Limitations & Future Work

  • Reliance on custom datasets: Supervision of the color gain map entirely relies on the authors' self-built dataset of 8K+ synthetic and 82 real-world pairs. The real-world set is small in scale (and collected using only a single device, the iPhone 12 Pro Max), leaving cross-device/cross-ISP generalization insufficiently validated. ⚠️ Subject to the original text.
  • HDR-VDP-3 is not leading in all cases: In the two main tables, the perceptual metric HDR-VDP-3 is not the best (synthetic: 9.263 vs. GMNet's 9.385, real-world: 8.859 vs. FMNet's 8.936). This indicates that pure network-based methods still maintain advantages in certain perceptual dimensions. The primary selling point of this paper is the "optimal trade-off between accuracy and efficiency" rather than top-tier performance in a single perceptual category.
  • Strong dependence on synthetic degradation priors: The method explicitly models local TMOs similar to Adobe Camera Raw.

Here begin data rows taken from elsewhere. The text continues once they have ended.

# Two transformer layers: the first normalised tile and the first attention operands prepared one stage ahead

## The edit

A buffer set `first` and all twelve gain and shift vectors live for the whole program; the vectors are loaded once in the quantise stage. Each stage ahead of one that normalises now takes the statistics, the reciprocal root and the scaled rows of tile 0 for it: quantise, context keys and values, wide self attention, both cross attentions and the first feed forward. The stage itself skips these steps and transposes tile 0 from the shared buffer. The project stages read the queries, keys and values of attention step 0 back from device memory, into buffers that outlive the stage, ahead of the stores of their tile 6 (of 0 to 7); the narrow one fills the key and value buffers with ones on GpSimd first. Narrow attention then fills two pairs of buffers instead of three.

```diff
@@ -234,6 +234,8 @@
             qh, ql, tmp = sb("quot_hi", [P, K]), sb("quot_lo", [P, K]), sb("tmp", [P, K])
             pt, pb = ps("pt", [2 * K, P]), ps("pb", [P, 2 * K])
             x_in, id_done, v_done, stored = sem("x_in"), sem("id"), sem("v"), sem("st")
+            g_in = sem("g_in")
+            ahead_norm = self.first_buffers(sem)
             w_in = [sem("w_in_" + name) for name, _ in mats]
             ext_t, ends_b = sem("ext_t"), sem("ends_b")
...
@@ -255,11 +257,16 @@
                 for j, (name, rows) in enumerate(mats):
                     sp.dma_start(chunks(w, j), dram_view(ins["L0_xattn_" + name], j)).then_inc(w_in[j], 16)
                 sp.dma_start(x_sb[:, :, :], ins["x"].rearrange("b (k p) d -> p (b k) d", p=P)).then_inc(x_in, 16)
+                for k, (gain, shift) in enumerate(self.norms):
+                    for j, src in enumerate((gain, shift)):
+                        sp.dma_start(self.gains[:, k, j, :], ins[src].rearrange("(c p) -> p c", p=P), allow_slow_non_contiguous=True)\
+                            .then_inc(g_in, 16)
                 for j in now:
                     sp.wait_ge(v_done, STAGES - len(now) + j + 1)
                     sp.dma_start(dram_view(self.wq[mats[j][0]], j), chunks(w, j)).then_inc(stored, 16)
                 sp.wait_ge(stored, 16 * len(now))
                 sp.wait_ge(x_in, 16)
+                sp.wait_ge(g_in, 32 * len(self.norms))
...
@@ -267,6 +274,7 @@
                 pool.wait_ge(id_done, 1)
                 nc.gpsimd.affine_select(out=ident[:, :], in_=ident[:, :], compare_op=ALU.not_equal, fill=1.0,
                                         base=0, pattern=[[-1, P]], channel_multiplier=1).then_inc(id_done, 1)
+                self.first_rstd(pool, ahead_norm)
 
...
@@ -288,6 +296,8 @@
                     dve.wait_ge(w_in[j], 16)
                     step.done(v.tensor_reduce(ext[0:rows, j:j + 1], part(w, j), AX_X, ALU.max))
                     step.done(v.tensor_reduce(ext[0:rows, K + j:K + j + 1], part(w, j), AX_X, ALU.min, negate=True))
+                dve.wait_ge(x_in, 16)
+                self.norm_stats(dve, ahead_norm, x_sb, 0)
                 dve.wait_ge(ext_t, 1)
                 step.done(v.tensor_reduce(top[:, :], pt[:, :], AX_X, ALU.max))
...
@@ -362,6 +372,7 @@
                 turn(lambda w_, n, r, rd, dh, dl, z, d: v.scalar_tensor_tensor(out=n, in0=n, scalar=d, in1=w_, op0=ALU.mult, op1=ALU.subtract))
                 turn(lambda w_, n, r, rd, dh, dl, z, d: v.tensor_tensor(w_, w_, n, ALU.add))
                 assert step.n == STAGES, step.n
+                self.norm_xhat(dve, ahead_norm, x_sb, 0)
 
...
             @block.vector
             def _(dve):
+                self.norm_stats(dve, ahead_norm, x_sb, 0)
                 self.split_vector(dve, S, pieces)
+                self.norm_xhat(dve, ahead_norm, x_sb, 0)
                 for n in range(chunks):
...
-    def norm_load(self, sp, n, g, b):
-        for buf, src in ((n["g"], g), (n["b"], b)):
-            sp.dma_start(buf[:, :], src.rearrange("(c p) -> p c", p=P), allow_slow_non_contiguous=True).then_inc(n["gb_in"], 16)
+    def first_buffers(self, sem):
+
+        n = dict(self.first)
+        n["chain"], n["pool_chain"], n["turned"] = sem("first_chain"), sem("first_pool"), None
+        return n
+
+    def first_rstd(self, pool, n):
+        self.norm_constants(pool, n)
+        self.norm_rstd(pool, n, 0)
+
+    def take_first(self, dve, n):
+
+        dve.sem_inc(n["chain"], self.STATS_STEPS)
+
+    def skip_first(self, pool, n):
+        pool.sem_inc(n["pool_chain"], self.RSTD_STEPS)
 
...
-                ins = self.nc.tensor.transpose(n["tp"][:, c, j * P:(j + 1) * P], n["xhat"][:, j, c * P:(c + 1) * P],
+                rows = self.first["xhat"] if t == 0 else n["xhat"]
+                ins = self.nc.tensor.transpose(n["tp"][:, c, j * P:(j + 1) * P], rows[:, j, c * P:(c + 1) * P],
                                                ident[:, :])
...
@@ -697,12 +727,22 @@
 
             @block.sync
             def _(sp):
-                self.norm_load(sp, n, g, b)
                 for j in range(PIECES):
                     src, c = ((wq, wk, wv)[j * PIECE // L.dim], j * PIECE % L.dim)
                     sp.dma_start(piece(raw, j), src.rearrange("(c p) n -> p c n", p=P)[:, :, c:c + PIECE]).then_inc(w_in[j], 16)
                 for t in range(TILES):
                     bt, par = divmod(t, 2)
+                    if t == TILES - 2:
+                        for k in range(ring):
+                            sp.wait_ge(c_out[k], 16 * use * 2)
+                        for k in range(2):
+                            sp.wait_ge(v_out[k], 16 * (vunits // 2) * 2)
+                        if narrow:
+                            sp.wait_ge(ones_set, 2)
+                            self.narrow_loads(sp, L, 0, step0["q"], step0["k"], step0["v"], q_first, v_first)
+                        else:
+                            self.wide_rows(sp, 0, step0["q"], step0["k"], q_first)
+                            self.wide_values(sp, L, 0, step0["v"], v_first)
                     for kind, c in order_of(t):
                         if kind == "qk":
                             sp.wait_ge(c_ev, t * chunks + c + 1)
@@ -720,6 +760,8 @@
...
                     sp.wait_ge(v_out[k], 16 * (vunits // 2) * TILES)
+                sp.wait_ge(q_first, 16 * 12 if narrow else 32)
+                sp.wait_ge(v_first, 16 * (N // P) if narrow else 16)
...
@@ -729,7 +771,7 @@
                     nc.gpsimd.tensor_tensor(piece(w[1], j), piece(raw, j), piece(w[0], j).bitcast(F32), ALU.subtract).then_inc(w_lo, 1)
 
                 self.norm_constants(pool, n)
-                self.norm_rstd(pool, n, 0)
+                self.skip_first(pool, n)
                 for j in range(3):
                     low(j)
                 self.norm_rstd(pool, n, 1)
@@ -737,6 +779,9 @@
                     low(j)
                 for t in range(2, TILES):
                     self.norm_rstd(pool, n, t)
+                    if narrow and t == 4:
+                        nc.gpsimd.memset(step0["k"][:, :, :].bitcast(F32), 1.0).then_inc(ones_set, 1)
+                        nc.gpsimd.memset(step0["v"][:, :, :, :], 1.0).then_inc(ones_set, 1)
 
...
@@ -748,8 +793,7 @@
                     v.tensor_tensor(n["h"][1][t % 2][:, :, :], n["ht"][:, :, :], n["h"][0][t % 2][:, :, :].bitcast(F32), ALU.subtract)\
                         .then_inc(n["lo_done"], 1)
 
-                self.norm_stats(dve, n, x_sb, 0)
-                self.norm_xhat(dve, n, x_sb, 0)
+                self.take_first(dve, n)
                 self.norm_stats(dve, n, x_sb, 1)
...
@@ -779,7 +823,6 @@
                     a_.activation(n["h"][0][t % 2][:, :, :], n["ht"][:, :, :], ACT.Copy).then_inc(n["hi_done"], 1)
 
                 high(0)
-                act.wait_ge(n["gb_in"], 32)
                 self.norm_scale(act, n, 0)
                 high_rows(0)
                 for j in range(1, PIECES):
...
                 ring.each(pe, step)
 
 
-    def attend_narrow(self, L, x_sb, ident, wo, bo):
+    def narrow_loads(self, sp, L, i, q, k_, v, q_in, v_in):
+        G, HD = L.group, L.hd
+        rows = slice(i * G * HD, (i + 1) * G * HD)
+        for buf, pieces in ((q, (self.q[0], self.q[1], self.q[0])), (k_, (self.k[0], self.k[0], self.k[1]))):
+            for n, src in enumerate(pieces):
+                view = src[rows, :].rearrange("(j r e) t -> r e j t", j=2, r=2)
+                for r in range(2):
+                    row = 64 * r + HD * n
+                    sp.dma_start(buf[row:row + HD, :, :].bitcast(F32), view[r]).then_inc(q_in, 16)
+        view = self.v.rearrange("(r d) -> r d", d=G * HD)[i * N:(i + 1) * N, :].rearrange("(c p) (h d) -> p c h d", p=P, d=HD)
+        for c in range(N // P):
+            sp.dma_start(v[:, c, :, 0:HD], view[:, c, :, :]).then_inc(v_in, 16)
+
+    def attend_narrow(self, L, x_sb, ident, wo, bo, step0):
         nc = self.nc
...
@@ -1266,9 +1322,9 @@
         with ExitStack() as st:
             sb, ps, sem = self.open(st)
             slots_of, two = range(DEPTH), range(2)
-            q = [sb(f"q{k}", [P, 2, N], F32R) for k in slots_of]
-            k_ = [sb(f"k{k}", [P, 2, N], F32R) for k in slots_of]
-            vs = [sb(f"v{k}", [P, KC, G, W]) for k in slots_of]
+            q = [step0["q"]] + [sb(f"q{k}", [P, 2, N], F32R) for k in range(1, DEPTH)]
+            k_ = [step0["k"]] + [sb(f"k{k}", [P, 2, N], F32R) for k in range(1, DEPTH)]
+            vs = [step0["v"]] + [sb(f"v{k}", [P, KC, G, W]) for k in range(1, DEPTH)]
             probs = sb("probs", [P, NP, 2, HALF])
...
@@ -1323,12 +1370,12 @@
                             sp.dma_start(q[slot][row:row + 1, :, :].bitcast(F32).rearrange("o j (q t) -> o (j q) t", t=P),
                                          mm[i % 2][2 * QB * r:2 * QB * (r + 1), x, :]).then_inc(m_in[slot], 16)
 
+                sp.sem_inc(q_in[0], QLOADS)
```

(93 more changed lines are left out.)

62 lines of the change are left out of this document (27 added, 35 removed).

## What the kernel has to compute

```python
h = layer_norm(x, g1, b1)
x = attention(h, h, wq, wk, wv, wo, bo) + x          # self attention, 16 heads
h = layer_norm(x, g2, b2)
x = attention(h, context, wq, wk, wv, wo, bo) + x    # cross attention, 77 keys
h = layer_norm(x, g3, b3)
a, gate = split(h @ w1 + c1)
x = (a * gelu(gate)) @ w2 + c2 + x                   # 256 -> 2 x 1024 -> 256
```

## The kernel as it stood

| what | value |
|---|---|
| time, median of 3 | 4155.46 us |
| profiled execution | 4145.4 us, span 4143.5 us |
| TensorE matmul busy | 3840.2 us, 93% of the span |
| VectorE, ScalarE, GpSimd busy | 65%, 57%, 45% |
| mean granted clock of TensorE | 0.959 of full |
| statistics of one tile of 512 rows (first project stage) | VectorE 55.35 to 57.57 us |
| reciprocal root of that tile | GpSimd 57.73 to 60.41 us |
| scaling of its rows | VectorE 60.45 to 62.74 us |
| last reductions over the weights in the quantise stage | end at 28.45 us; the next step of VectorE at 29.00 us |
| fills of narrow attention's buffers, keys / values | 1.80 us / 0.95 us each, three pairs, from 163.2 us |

If the practical SDR originates from a tone-mapping pipeline with significantly different structures, the premise of decoupled inversion might not hold.
  • Future Directions: Expanding real-world multi-device datasets, making \(\hat{Q}_{max}\) scale estimation more robust, and exploring ways to scale neural modulation into stronger spatial adaptation without destroying real-time performance.
  • vs. GMNet: GMNet first shifted the prediction target from HDR pixels to a single-channel gain map, proving that learning residuals is more effective than direct HDR regression. However, it only scales luminance, fails to expand WCG, and employs a heavy network backbone that prevents real-time 4K processing. FastGaMer upgrades the target to a three-channel color gain map and adopts network-free high-resolution operators. It expands the color gamut, runs approximately 70 times faster (455 ms vs. 6.2 ms), and achieves slightly higher PQ-PSNR.
  • vs. ITMLUT: ITMLUT generates multiple LUTs (partitioned for dark/mid/highlight regions) from global features to improve global adaptation, but it remains computationally heavy and fragile under aggressive local tone mapping. FastGaMer processes spatially-varying degradation through "globally-conditioned dynamic bilateral grid + a single scene-aware LUT + neural modulation," which is much lighter (18.5 ms vs. 6.2 ms) and more accurate (+1.4 dB PQ-PSNR).
  • vs. LUTwithGrid / SVDLUT: Both apply LUTs to real-time color grading or enhancement, which is highly efficient but context-agnostic and constrained to 8-bit, failing to handle local TMO (achieving a PQ-PSNR of only ~25). This work retains the efficiency of LUTs while introducing context-awareness via global feature conditioning, pulling LUT-based ITM up to network-level accuracy.

Rating

  • Novelty: ⭐⭐⭐⭐ Color gain map + decoupled inversion based on degradation structure + network-free full-resolution pipeline. A self-consistent and physically-motivated new framework.
  • Experimental Thoroughness: ⭐⭐⭐⭐ Evaluation across three domains + synthetic/real-world test sets + complete ablation studies + comprehensive efficiency analysis. The only minor drawback is the small size of the real-world dataset.
  • Writing Quality: ⭐⭐⭐⭐ The motivation is clearly derived from the degradation structures, and the method maps cleanly to the diagrams.
  • Value: ⭐⭐⭐⭐⭐ Real-time ITM at 4K in 6.2 ms possesses immediate deployment and landing value on edge devices such as smart TVs and set-top boxes.